Task statement: Would you reproduce exactly the lines below from the one holding "The version read" through the one holding "Worker 1 raised", inclusive, and no others?

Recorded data
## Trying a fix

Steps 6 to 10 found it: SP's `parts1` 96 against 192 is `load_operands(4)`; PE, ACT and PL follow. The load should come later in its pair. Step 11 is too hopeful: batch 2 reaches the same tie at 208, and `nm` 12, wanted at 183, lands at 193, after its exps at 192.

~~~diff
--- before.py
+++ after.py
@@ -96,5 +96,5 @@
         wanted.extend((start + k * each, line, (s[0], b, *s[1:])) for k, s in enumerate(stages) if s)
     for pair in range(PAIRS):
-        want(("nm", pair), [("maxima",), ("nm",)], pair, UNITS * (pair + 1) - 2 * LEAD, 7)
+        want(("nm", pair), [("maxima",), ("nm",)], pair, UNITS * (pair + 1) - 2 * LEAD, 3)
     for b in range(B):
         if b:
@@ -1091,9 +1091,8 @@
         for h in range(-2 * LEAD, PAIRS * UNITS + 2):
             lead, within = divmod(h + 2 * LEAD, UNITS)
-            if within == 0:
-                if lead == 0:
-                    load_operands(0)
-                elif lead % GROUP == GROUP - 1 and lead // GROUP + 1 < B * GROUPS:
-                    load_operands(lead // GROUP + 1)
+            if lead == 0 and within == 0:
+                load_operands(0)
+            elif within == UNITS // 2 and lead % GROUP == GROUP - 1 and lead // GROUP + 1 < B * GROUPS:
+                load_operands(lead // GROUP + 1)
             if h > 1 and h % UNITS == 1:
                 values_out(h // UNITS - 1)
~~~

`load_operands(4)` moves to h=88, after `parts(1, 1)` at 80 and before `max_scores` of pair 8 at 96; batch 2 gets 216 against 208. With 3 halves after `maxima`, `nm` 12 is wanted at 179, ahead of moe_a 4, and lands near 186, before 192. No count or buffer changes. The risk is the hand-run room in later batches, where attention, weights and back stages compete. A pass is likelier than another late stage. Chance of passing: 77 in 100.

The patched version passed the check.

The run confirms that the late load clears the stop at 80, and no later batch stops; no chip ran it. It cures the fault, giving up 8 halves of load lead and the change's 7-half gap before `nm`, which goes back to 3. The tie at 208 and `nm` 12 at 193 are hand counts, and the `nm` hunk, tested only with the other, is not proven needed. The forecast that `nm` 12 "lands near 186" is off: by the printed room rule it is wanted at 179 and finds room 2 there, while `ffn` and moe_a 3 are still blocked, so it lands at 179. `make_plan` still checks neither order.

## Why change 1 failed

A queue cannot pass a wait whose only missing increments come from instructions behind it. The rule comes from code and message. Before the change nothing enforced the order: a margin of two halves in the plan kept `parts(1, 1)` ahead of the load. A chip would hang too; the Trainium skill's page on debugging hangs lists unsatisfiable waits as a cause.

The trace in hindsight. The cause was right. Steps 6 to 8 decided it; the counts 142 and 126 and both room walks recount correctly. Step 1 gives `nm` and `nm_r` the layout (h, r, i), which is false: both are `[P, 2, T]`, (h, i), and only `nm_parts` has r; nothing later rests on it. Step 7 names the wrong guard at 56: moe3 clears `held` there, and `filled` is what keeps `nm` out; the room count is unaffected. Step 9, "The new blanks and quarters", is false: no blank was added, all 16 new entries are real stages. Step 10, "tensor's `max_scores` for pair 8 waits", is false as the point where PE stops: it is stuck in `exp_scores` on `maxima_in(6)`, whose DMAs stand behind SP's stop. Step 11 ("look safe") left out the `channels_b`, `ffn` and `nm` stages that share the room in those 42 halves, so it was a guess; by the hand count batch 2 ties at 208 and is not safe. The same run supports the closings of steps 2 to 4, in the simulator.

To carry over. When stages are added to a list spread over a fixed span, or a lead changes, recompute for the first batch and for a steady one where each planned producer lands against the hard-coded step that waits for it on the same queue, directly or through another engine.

==

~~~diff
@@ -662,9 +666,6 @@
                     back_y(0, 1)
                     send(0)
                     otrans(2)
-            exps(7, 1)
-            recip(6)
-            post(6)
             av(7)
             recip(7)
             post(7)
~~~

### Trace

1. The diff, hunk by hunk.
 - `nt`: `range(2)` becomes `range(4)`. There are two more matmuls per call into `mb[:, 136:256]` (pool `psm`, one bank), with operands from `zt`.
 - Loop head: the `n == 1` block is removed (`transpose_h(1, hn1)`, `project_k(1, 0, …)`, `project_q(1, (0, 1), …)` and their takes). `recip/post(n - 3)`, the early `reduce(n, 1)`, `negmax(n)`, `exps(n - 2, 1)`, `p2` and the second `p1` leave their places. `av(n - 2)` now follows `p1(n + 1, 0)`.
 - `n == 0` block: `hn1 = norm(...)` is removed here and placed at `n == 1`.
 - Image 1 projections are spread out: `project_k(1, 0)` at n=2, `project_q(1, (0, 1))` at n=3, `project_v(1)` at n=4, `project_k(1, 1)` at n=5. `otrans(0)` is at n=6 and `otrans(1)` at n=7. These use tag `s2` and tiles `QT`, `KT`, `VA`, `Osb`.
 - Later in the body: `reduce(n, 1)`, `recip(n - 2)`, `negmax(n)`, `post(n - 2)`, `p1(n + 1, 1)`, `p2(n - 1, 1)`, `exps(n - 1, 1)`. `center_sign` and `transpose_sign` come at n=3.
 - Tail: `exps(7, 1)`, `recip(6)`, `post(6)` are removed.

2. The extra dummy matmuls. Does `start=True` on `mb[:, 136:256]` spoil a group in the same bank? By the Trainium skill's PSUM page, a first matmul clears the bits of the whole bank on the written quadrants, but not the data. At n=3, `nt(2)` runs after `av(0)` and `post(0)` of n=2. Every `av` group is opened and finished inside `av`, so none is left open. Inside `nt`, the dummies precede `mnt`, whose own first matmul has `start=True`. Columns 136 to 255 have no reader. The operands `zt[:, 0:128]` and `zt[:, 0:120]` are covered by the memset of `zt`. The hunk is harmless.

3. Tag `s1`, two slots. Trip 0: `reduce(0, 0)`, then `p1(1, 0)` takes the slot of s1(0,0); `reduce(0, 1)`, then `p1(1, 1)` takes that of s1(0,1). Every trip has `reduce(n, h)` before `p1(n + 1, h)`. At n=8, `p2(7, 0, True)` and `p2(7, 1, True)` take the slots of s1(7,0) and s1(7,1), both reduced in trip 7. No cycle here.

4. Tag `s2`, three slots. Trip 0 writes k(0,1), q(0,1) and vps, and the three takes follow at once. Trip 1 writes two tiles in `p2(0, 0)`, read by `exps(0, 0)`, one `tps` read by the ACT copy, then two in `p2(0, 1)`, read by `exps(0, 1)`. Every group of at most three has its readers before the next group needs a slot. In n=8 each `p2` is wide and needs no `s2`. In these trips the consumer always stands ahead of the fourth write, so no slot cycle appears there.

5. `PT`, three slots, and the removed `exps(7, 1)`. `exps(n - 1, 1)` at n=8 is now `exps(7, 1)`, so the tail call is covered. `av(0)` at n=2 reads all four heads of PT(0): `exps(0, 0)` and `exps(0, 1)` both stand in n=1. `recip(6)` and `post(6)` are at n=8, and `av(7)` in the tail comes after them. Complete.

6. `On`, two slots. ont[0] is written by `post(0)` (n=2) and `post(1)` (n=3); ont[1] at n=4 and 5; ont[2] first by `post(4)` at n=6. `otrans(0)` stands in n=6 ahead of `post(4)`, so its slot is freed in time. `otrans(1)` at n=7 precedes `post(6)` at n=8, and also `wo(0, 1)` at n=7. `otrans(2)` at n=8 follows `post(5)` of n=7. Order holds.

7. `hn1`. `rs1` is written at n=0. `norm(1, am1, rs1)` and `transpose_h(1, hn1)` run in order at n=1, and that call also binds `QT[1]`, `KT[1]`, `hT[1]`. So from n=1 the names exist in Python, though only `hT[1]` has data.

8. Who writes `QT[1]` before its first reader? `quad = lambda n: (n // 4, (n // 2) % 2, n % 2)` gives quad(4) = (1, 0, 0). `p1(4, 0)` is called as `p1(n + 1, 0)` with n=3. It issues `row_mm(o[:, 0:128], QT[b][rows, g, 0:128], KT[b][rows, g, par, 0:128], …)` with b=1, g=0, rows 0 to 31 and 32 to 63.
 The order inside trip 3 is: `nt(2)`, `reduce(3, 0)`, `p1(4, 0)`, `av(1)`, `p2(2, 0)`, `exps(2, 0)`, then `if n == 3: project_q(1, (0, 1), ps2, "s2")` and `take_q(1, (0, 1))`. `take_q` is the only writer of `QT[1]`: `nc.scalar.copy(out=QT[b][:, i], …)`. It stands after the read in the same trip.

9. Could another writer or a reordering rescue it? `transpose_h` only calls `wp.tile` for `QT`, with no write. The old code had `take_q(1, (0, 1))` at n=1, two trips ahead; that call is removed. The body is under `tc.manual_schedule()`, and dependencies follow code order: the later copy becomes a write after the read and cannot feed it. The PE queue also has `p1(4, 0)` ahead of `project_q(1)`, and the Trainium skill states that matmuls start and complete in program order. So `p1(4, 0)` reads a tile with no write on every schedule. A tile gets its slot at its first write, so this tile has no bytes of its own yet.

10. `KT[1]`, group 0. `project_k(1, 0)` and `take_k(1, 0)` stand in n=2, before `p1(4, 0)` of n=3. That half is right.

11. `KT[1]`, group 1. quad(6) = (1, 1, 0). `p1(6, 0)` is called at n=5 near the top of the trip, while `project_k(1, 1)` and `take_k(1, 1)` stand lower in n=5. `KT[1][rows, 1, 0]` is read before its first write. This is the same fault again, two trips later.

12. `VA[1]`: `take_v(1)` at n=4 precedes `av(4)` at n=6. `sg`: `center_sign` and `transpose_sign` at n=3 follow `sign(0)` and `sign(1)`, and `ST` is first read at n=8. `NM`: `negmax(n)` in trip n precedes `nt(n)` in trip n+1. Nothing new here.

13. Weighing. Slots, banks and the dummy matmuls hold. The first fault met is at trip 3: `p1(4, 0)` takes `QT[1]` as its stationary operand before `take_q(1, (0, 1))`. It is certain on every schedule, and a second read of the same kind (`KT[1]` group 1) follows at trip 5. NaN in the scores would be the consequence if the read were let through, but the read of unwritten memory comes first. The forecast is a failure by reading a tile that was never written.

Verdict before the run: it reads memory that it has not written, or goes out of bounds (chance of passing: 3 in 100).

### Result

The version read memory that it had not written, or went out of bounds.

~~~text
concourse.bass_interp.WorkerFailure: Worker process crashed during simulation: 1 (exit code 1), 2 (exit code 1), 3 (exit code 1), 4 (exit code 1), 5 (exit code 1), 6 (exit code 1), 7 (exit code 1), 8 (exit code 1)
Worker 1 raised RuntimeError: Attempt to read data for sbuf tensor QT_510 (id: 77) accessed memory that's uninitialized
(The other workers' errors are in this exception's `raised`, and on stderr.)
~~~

Solution:
The version read memory that it had not written, or went out of bounds.

~~~text
concourse.bass_interp.WorkerFailure: Worker process crashed during simulation: 1 (exit code 1), 2 (exit code 1), 3 (exit code 1), 4 (exit code 1), 5 (exit code 1), 6 (exit code 1), 7 (exit code 1), 8 (exit code 1)
Worker 1 raised RuntimeError: Attempt to read data for sbuf tensor QT_510 (id: 77) accessed memory that's uninitialized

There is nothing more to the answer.